Healthy Habits: Making Fundamental Judgments
Officials can develop healthy habits that have nothing to do with streamlining their diet or counting calories. Repeated practices or habits pertain to particular games. Here are some tips to help you learn good habits and ways to practice the practices — if not to make them perfect, at least to polish their luster.
Let’s begin with the most difficult practice in baseball and softball: calling balls and strikes. All we need is a pitcher and a catcher, and they don’t have to be regular players, either. Anyone who can toss an object will do. Put something on the floor of your living room or out in the driveway to simulate home plate and go to work. It’ll help to have a pretend batter too, one who’ll never swing at a pitch.
Crouch down behind the catcher and have the pitcher arm them in — a wad of paper, a wiffle ball, anything that flies reasonably straight. Then make your calls over and over. Have someone critique your stance, your reactions and your judgment.
Of course it’ll help if real players pour in real pitches. Set-ups like that scene, though, can be part of association meetings, several dozen members going at once: pitcher, catcher and phantom hitter. Umpires themselves can take turns being the players and other umpires can umpire. Chances are, such practice will lead to steady improvement.
One of the hardest plays to cover in baseball or softball is a sharp hit to the outfield with runners on base. The difficult part is the spread of the field and the shortage of officials. That is, a ball may be hit so hard that one umpire must dash to the outfield to see whether a ball is caught on the fly.

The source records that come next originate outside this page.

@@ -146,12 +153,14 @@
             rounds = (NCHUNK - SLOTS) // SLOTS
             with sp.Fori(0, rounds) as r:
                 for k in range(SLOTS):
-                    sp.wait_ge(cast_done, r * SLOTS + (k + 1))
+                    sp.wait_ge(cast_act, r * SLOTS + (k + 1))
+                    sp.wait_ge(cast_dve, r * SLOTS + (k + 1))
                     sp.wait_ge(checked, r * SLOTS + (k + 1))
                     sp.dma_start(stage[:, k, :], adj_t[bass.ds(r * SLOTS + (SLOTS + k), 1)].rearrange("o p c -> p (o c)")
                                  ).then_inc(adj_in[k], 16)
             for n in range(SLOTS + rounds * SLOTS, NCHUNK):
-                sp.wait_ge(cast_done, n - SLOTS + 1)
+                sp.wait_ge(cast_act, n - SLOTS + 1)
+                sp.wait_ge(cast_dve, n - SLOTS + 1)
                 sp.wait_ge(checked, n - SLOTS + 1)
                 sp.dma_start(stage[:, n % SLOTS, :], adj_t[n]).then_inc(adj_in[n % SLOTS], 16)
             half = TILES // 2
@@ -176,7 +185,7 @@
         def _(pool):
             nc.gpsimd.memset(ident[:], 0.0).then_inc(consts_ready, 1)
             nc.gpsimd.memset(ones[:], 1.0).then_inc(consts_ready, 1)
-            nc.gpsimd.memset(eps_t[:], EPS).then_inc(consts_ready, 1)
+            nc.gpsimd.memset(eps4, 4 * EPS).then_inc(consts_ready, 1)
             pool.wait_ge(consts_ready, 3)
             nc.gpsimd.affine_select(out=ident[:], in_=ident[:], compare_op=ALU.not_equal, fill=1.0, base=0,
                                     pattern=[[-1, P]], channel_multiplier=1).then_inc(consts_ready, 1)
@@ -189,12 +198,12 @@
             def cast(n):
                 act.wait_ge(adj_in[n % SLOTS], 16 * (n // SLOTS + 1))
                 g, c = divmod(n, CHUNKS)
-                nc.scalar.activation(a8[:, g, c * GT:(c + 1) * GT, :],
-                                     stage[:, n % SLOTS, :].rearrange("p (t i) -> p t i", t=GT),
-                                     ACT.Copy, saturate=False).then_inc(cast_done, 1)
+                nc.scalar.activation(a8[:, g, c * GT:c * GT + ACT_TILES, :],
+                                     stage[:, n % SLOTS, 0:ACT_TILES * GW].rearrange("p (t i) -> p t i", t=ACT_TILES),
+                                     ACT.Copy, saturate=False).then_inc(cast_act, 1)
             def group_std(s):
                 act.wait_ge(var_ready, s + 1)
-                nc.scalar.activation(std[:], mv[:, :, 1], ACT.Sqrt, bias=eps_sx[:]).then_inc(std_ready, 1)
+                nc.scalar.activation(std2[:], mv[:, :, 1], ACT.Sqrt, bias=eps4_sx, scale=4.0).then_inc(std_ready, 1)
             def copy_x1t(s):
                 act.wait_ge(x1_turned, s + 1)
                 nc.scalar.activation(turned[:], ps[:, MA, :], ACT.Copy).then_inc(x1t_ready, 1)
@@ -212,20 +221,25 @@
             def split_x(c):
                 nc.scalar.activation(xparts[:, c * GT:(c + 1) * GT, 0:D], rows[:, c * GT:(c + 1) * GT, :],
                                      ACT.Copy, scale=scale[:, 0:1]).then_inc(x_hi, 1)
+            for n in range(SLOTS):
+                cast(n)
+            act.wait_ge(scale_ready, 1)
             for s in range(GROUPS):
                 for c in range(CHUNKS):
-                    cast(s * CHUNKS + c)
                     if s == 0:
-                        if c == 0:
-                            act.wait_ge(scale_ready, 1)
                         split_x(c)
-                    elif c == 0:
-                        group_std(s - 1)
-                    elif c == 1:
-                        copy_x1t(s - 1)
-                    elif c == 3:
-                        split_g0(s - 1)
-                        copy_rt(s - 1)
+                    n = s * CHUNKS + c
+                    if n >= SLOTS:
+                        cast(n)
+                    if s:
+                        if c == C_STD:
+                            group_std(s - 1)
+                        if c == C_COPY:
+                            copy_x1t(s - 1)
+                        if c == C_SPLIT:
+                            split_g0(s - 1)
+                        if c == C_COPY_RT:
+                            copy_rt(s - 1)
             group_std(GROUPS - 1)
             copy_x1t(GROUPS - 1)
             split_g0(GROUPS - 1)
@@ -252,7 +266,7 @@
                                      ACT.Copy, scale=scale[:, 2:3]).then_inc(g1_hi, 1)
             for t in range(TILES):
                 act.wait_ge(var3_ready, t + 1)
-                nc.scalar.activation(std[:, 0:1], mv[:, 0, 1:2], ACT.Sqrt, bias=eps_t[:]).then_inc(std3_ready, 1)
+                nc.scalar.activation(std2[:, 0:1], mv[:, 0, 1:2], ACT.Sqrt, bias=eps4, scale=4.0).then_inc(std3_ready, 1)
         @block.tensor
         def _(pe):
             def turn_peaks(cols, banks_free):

The home plate umpire can help, but must know how to help — when to move out from behind the plate, what base to cover and where to go for a subsequent play. All of those moves can be practiced: Put runners on bases and launch the ball out there, then rehearse the necessary adjustments.
Umpires can also work on calls at first base. Have someone hit infield grounders, let runners run and have umpires make the call at first base over and over. Hit shots down the foul line and have umpires make the fair or foul call. All elementary phases of baseball and softball can be simulated on a field — makeshift or real — so that umpires can practice and refine positioning and judgment.

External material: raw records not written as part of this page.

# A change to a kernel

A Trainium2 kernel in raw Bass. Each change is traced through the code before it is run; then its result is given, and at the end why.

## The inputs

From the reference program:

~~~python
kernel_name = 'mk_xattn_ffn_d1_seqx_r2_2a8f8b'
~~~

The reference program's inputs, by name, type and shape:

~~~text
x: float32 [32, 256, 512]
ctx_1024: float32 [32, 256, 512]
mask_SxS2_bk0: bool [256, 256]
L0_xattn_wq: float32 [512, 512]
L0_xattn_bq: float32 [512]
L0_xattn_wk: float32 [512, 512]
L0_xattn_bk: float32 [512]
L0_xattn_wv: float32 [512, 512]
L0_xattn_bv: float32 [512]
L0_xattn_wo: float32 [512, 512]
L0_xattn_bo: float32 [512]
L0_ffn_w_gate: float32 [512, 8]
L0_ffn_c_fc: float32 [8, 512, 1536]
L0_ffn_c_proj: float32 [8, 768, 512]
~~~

To make a similar system work in basketball you almost need an actual court. Set up a one-on-one situation, just like players do when they’re working on their skills, and have officials practice calling fouls (as well as traveling and other ballhandling violations). Again, people critiquing can be of benefit and so can skilled or semi-skilled players. Many coaches would permit a corps of officials to come to a workout and referee one-on-one drills. Everybody involved would gain something, including players who’d obtain a good notion of what rights and restrictions they have.
Practice reporting fouls to the scorer’s table too. Practice hopping between players to forestall animosities after hard fouls. Practice getting the good angle on driving shooters so that you can view contact accurately.

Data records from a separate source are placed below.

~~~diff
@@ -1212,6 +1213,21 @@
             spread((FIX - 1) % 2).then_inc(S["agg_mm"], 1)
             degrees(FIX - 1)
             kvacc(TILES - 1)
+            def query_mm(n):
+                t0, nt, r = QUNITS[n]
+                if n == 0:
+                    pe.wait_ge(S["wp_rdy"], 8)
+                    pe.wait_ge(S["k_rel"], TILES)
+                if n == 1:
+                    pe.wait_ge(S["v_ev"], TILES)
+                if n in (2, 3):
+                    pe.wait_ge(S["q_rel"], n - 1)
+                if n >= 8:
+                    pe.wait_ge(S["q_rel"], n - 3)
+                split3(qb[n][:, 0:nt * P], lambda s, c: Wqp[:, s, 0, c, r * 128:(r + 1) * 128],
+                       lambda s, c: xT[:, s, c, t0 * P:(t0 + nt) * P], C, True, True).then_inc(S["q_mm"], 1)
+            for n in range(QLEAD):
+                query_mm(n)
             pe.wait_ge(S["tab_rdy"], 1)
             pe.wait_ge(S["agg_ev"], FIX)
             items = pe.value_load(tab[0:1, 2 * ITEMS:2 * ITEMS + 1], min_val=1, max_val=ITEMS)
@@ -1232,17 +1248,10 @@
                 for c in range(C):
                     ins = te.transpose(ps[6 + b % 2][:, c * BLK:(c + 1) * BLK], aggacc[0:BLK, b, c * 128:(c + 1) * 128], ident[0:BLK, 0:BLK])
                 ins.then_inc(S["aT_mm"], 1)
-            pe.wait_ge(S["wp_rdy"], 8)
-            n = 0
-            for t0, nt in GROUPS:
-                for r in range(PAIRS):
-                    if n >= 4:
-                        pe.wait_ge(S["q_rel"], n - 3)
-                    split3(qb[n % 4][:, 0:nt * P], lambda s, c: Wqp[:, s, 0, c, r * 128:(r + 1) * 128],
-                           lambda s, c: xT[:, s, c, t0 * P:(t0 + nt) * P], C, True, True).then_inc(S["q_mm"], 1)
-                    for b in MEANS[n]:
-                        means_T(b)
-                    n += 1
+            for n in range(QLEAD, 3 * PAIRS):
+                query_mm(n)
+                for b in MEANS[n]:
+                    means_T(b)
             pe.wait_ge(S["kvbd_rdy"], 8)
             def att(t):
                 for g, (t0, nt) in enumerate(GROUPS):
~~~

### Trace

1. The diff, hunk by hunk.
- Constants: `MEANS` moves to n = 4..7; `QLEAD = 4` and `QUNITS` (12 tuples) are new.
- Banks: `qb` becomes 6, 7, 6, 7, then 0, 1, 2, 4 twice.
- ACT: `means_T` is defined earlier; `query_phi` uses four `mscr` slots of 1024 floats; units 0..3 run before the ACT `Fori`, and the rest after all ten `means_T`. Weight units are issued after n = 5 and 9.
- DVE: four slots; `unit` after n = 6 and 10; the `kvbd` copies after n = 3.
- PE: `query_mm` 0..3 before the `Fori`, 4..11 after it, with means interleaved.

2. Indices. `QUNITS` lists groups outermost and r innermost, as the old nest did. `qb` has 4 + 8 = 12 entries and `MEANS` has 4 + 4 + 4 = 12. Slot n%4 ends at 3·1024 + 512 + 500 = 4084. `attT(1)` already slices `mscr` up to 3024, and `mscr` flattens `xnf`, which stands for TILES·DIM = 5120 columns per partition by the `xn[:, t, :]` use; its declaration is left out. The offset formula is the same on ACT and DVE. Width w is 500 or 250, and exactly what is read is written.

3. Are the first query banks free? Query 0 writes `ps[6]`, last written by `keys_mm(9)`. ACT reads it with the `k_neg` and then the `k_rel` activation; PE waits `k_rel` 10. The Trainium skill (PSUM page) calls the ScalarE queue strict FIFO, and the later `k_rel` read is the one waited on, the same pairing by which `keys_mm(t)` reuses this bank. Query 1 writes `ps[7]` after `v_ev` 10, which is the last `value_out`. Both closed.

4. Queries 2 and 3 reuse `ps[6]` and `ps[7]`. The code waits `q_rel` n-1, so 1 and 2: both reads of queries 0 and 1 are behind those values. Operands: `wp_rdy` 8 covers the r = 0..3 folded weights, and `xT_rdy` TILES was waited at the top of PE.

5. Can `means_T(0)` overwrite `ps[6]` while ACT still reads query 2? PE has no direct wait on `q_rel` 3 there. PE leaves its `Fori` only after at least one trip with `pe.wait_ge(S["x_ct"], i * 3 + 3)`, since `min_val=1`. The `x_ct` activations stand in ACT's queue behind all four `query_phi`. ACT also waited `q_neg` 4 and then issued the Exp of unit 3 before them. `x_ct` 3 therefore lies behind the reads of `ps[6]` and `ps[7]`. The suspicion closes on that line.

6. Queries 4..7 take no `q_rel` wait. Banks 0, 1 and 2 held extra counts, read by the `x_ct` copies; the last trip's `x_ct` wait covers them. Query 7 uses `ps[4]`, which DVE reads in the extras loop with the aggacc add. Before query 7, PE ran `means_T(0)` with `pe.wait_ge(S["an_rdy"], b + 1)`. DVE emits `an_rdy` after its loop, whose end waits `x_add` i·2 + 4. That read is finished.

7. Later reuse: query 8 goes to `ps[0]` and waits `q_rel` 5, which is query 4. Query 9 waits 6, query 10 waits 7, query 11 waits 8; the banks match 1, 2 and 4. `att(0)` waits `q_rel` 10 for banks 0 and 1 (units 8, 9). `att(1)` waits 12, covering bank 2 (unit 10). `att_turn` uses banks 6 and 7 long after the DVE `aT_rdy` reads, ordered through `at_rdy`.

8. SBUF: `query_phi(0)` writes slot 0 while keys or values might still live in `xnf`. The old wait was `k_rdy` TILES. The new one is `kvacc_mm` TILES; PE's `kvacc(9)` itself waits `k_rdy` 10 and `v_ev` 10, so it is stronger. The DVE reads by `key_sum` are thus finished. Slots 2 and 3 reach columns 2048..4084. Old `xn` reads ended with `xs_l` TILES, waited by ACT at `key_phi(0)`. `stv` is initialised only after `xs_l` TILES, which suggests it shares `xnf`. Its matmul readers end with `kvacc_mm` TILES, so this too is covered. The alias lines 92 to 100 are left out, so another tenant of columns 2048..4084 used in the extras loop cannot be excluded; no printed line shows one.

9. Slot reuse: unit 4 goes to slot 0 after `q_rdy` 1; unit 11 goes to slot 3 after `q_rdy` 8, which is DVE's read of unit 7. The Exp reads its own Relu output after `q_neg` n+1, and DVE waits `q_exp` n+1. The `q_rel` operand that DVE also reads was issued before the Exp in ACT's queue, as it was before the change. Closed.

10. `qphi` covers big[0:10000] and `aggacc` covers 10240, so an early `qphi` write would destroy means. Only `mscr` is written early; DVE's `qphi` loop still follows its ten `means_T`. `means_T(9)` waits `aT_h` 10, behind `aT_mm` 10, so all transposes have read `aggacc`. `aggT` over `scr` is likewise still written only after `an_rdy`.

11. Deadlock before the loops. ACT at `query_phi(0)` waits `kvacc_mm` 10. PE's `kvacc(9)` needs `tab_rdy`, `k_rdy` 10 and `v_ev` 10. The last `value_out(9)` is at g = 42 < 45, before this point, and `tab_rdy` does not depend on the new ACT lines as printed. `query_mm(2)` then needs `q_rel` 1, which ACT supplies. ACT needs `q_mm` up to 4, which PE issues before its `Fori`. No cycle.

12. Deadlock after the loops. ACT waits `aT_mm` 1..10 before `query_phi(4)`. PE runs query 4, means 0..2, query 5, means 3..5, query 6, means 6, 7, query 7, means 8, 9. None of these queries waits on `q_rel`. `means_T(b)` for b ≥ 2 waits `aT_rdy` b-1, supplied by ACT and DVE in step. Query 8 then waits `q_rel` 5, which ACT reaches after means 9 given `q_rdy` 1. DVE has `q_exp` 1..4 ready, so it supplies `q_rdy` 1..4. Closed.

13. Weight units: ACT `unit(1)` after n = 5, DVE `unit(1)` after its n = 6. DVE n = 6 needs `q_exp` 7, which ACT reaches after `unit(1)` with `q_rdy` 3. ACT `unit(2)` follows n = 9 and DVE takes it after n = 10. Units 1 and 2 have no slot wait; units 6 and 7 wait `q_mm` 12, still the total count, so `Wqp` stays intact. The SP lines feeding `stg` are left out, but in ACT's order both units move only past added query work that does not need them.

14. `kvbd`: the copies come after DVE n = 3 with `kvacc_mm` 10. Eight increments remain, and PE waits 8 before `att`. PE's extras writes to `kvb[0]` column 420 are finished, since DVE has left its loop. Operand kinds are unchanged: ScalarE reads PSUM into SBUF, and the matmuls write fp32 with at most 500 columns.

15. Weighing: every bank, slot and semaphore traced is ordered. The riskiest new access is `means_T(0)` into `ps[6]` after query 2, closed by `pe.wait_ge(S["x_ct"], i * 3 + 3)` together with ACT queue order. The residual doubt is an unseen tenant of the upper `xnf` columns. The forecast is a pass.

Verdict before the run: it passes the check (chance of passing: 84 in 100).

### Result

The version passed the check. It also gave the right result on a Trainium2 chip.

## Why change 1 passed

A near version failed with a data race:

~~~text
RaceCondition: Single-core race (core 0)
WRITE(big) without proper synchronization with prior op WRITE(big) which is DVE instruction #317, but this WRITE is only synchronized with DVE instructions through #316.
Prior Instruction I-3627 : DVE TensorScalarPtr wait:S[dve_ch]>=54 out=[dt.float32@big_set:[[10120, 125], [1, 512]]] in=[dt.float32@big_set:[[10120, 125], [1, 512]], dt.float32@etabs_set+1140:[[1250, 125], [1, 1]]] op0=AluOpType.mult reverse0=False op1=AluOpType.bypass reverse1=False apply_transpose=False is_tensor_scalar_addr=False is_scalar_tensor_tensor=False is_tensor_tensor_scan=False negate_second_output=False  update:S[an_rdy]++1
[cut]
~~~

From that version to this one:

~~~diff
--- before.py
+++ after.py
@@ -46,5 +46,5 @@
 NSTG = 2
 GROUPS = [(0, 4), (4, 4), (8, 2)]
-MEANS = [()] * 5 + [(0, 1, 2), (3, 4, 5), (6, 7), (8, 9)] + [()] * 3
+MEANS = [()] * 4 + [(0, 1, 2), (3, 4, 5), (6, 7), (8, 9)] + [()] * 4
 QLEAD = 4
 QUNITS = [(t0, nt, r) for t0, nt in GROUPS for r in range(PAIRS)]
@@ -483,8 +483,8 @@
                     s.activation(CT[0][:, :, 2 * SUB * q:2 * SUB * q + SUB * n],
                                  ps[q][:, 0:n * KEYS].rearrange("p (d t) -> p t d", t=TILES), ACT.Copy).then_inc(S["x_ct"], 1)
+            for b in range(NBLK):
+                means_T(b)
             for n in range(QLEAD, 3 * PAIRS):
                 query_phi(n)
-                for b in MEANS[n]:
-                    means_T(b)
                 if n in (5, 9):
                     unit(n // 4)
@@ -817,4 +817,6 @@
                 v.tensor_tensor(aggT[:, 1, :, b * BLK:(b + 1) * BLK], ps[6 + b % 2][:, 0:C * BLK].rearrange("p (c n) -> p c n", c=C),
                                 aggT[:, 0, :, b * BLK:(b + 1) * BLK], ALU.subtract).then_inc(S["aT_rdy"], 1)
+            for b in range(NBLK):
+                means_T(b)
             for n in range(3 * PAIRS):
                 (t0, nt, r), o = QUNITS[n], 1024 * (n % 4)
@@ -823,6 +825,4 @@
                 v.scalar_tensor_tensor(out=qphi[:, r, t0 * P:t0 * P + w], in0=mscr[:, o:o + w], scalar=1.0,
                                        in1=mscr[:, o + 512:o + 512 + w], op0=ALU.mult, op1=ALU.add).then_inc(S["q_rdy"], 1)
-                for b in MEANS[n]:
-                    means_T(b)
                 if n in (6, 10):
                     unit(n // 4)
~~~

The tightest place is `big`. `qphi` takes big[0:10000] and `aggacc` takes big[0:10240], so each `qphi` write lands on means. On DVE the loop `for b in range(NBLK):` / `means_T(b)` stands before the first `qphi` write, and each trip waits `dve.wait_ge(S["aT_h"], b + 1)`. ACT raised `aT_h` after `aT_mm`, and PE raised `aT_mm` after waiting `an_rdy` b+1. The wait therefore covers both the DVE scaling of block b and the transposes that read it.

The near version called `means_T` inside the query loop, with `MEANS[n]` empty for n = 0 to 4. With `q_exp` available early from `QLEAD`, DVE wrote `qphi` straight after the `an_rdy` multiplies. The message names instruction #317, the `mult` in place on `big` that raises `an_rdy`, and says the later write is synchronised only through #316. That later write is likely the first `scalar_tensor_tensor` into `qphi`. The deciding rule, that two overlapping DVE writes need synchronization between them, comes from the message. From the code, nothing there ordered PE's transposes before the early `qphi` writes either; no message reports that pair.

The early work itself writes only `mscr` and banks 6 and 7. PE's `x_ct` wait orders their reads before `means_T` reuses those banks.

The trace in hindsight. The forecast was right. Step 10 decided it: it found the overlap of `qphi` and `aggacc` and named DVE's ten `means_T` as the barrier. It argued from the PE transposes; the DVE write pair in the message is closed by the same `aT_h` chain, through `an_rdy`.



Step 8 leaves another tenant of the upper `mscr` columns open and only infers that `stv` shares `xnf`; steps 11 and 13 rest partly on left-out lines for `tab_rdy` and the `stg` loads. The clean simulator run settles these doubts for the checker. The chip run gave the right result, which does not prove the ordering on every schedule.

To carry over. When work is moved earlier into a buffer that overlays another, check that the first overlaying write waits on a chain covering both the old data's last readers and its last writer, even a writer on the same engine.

Football officials don’t need a real team and needn’t be outdoors. You don’t even need a real ball. A Nerf ball will work just fine. Put a couple of pretend linemen, a snapper and a quarterback in an offensive alignment. Have the linemen commit a variety of false starts: forearm shivers, quick head tilts, body leans and sudden “lift-ups.” Officials have to react with flags, whistles and stop-the-clock signals. Teach flag-tossing techniques. Emphasize killing the clock. In real life many officials neglect to kill the clock on false starts and encroachment.
Have the ersatz quarterback engage in some machinations also, such as illegal head bobs, shoulder hunches and arm thrusts under the snapper. Another quarterback illegality is a no-pause silent count or “touch” signal. Many officials miss that violation, and it gives the team on offense a distinct edge in running a short-yardage play. It would be good to practice detecting that act.
Finally, have players stand up and confront one another in mock anger. The proper technique in any sport is to move rapidly to the players and order them to desist (screeching whistles are often ignored). Learn to use your voice. Practice gestures that encourage compliance.
Make a choice about putting hands on players. If the ball is on the ground or floor and players pile on, officials generally feel it a duty to peel them off. The policy in the pros is to pry players apart when they’re upright also. It’s often the one time officials put hands on players. You or your association should adopt a policy about that.
If you are uncomfortable about pushing players with your hands, try stepping between them and shouldering them out of the way. That can be a deliberately chosen technique. Try it in a make-believe setting. Also, rehearse addressing the individual that you feel is at fault or who needs direct counseling. Try to do it without pointing your finger and with a straightforward order, meaning don’t tip your head backward or thrust it in the aggressor’s face.
The thing about officiating habits is that they are sometimes embraced incorrectly in the first place, and then one has a hard time unlearning them. Once acquired, habits continue unabated, reinforcing themselves, if no one obliges us to adjust. They’ll never change unless some interceptive force stimulates a change. Many an official has declared, “I never knew I did that!” after seeing a video of a game he worked.
Lastly, only a closed mind will deny the possibility of refining old habits or acquiring ones that are new and improved. Getting out of a rut can be exhilarating. Helping someone else abandon a detrimental customary behavior can be equally satisfying.